PROBLEM DETAILS: Find all the lines in the entries below that hold the word "link" and copy them.

EXTRACTED DATA:
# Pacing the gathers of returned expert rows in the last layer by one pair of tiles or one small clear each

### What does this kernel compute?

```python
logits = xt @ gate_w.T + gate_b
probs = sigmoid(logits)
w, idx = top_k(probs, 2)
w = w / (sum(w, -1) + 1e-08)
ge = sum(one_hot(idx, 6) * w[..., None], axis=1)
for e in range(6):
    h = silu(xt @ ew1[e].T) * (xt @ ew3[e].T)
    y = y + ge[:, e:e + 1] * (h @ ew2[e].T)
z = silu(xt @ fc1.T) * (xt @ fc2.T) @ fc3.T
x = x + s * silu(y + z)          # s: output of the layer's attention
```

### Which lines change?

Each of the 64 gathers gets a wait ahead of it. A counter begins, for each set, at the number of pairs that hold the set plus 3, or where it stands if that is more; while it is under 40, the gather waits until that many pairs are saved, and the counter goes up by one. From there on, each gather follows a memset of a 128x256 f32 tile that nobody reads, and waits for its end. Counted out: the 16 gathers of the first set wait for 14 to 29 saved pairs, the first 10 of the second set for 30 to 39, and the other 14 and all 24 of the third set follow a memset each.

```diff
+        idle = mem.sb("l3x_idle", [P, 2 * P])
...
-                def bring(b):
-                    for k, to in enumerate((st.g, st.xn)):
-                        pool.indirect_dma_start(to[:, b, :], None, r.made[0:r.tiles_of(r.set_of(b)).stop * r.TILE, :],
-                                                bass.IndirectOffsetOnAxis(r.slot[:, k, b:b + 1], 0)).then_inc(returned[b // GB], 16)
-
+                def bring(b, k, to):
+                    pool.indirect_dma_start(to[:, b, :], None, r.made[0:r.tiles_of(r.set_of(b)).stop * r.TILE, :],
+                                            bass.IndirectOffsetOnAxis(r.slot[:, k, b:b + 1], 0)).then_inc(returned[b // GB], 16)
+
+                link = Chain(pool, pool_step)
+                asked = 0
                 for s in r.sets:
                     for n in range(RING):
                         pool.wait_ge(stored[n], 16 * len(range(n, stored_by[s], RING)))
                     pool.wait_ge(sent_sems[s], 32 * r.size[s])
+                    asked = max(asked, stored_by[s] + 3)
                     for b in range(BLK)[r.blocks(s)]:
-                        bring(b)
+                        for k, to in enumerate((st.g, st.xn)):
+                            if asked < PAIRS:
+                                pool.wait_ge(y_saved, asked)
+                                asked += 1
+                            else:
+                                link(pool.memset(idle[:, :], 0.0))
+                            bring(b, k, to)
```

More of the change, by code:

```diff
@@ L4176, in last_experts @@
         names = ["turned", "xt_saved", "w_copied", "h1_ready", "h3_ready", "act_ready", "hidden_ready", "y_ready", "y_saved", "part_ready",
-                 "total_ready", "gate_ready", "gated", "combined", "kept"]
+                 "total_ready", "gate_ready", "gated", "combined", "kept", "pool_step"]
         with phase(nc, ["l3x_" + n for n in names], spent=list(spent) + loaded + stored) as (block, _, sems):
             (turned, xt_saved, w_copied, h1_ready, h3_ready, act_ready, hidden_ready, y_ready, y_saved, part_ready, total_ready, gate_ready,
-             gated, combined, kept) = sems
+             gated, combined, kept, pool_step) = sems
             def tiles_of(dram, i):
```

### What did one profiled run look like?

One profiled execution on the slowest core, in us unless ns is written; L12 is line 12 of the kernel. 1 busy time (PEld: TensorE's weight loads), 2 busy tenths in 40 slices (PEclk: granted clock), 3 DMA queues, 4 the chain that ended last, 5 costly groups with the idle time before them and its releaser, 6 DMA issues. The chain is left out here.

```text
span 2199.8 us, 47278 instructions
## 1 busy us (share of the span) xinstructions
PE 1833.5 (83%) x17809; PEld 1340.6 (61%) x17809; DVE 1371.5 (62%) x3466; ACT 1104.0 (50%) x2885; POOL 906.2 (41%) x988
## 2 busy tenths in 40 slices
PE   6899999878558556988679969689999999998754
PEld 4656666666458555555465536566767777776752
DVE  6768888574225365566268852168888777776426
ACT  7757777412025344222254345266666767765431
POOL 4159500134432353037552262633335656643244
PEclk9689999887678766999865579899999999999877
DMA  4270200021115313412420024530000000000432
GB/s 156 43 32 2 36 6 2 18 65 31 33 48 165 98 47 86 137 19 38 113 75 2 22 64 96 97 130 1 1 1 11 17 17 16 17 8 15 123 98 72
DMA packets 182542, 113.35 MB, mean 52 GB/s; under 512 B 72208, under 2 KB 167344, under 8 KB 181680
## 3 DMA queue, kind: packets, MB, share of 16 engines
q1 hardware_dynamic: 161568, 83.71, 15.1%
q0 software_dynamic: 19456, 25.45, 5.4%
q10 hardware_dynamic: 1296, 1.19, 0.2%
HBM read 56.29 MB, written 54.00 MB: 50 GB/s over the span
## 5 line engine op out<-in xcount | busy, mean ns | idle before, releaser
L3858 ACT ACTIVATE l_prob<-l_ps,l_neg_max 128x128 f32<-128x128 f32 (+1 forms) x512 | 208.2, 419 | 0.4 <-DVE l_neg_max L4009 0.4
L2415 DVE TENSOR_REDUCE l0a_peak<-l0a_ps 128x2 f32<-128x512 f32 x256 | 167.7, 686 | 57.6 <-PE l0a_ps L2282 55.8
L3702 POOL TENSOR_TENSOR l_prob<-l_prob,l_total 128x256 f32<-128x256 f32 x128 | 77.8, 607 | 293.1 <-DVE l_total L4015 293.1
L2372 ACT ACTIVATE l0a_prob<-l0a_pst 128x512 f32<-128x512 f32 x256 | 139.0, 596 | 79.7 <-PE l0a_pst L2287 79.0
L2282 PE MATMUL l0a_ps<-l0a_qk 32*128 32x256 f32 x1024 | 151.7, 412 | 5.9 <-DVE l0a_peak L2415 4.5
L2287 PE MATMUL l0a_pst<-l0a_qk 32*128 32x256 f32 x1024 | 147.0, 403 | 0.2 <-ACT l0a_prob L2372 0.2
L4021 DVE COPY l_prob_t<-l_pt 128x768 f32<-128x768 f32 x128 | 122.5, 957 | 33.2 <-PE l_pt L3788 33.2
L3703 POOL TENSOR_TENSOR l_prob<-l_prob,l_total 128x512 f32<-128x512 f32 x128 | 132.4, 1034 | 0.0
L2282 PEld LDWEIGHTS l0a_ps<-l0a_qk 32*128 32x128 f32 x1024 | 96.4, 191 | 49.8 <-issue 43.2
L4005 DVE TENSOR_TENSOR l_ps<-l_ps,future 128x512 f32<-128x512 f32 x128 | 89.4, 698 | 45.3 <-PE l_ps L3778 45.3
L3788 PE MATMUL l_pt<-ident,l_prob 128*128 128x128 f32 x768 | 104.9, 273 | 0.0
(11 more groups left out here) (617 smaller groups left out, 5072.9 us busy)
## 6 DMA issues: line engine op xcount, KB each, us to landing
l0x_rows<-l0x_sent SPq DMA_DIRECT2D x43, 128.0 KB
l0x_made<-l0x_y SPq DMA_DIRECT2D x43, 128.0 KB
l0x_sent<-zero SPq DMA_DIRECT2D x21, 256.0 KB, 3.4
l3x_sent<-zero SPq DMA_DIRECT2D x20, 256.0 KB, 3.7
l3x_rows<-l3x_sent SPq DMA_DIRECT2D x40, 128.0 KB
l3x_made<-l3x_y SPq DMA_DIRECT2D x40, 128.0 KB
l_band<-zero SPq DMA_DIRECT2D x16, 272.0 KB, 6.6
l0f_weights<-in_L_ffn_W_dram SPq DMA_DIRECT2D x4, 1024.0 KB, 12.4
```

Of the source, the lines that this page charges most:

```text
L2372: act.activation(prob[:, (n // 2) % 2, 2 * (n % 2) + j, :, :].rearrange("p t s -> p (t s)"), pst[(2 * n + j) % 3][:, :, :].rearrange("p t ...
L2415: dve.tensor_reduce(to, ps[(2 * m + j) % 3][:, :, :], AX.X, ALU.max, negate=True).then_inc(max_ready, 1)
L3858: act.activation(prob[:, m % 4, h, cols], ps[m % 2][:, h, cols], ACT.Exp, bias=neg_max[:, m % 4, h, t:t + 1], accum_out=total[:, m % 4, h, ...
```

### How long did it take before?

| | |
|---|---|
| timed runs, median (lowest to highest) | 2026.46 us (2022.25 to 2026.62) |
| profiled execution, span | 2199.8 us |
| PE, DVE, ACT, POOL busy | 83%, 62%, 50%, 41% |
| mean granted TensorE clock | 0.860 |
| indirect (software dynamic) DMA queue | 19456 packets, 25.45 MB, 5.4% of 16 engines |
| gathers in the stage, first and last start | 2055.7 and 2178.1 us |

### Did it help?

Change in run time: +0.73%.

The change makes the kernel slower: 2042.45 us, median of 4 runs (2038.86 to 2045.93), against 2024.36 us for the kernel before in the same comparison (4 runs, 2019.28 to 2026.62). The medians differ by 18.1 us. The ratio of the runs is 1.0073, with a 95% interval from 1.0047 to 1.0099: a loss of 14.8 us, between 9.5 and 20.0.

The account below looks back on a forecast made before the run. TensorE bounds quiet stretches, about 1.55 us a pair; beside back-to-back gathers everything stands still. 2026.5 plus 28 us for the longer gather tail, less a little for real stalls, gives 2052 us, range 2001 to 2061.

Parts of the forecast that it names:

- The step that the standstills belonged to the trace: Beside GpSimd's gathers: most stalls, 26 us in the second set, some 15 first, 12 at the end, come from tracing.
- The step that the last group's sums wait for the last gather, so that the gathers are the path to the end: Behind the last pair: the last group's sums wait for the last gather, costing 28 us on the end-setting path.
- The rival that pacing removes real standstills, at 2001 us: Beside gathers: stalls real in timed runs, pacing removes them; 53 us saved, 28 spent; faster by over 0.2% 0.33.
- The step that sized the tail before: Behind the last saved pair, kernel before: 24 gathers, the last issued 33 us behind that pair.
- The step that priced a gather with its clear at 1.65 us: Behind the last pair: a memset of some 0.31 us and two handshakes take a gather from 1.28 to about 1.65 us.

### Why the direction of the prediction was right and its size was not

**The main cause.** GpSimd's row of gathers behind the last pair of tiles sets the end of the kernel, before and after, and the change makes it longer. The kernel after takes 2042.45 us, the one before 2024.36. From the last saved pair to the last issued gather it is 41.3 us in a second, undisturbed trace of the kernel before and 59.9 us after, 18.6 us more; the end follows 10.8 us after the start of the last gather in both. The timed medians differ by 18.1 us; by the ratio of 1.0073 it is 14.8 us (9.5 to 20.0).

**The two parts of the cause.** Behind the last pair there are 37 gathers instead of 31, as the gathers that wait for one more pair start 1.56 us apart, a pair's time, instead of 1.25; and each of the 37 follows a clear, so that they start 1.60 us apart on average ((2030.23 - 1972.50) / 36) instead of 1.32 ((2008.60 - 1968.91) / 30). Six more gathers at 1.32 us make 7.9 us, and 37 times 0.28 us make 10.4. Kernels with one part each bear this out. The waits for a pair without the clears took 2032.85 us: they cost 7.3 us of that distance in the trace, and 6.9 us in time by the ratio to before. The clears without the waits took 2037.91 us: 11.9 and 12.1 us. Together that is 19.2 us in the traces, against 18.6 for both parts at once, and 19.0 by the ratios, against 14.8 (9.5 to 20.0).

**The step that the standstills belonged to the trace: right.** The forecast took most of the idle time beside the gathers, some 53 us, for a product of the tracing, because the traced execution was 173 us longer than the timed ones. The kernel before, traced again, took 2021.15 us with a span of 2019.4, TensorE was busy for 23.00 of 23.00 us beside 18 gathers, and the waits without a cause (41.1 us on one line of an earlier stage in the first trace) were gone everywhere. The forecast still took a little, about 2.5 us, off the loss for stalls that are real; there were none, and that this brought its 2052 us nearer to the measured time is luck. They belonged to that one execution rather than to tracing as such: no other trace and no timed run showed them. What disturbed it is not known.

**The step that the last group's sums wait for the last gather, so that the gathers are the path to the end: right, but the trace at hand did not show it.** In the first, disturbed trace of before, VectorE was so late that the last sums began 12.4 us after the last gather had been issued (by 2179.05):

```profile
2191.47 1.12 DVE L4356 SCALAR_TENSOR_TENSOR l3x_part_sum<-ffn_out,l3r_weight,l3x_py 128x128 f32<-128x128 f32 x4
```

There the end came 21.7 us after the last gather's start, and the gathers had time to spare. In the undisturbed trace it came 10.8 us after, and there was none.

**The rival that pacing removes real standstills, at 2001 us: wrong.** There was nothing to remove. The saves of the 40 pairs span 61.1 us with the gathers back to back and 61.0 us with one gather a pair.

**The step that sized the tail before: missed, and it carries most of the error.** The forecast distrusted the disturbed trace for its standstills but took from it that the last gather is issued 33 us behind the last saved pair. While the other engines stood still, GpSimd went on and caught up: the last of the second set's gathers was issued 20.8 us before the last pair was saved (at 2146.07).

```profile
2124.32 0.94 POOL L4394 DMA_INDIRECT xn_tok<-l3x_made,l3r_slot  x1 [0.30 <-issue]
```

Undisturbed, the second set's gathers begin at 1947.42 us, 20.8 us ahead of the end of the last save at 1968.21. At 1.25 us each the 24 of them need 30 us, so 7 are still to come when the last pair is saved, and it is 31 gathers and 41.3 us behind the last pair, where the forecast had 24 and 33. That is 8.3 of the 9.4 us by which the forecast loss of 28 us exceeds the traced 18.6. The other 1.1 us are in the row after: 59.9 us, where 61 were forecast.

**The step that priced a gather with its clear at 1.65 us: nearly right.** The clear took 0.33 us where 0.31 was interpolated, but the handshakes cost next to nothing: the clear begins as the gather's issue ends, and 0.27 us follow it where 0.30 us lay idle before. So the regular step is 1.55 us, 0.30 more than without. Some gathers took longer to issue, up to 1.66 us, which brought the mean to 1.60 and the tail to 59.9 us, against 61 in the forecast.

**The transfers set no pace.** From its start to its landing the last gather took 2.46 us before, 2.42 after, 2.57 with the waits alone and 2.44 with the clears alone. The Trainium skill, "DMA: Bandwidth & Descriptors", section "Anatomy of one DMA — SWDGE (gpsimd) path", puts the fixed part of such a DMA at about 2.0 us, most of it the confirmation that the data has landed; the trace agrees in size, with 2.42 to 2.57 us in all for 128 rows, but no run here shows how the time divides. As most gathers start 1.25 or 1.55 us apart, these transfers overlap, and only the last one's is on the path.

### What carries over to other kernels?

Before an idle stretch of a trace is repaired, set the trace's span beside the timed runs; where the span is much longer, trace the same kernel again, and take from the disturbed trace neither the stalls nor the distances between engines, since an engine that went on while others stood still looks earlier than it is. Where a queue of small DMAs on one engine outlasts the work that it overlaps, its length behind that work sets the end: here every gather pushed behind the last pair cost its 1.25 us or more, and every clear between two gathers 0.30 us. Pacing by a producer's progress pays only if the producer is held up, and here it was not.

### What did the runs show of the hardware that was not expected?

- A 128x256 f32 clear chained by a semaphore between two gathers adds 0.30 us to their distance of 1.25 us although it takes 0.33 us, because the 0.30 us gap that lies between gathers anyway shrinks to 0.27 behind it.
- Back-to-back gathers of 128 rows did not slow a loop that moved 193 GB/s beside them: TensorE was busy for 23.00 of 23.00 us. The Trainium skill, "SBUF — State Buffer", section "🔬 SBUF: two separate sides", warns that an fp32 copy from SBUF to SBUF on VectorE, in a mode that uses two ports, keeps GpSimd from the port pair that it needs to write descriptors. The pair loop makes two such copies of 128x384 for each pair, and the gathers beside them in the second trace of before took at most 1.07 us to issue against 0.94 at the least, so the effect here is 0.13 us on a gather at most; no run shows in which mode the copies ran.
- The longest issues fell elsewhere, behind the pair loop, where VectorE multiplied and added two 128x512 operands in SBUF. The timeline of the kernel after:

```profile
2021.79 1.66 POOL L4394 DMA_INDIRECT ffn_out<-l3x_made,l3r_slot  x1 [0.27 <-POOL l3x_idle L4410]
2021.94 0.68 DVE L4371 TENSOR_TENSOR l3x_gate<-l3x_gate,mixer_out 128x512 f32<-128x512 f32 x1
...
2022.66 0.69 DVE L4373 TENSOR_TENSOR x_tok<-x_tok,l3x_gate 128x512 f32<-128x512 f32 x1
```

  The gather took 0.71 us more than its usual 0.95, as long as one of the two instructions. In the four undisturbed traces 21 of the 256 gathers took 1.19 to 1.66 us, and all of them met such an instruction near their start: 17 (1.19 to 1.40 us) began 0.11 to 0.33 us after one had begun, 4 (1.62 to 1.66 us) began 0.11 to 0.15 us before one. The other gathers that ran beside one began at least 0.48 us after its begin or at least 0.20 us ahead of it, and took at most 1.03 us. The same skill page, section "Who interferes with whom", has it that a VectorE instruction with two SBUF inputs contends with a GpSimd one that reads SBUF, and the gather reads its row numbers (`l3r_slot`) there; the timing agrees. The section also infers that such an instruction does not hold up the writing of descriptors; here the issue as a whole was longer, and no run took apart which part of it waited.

SOLVED EXERCISE:
+                link = Chain(pool, pool_step)
+                                link(pool.memset(idle[:, :], 0.0))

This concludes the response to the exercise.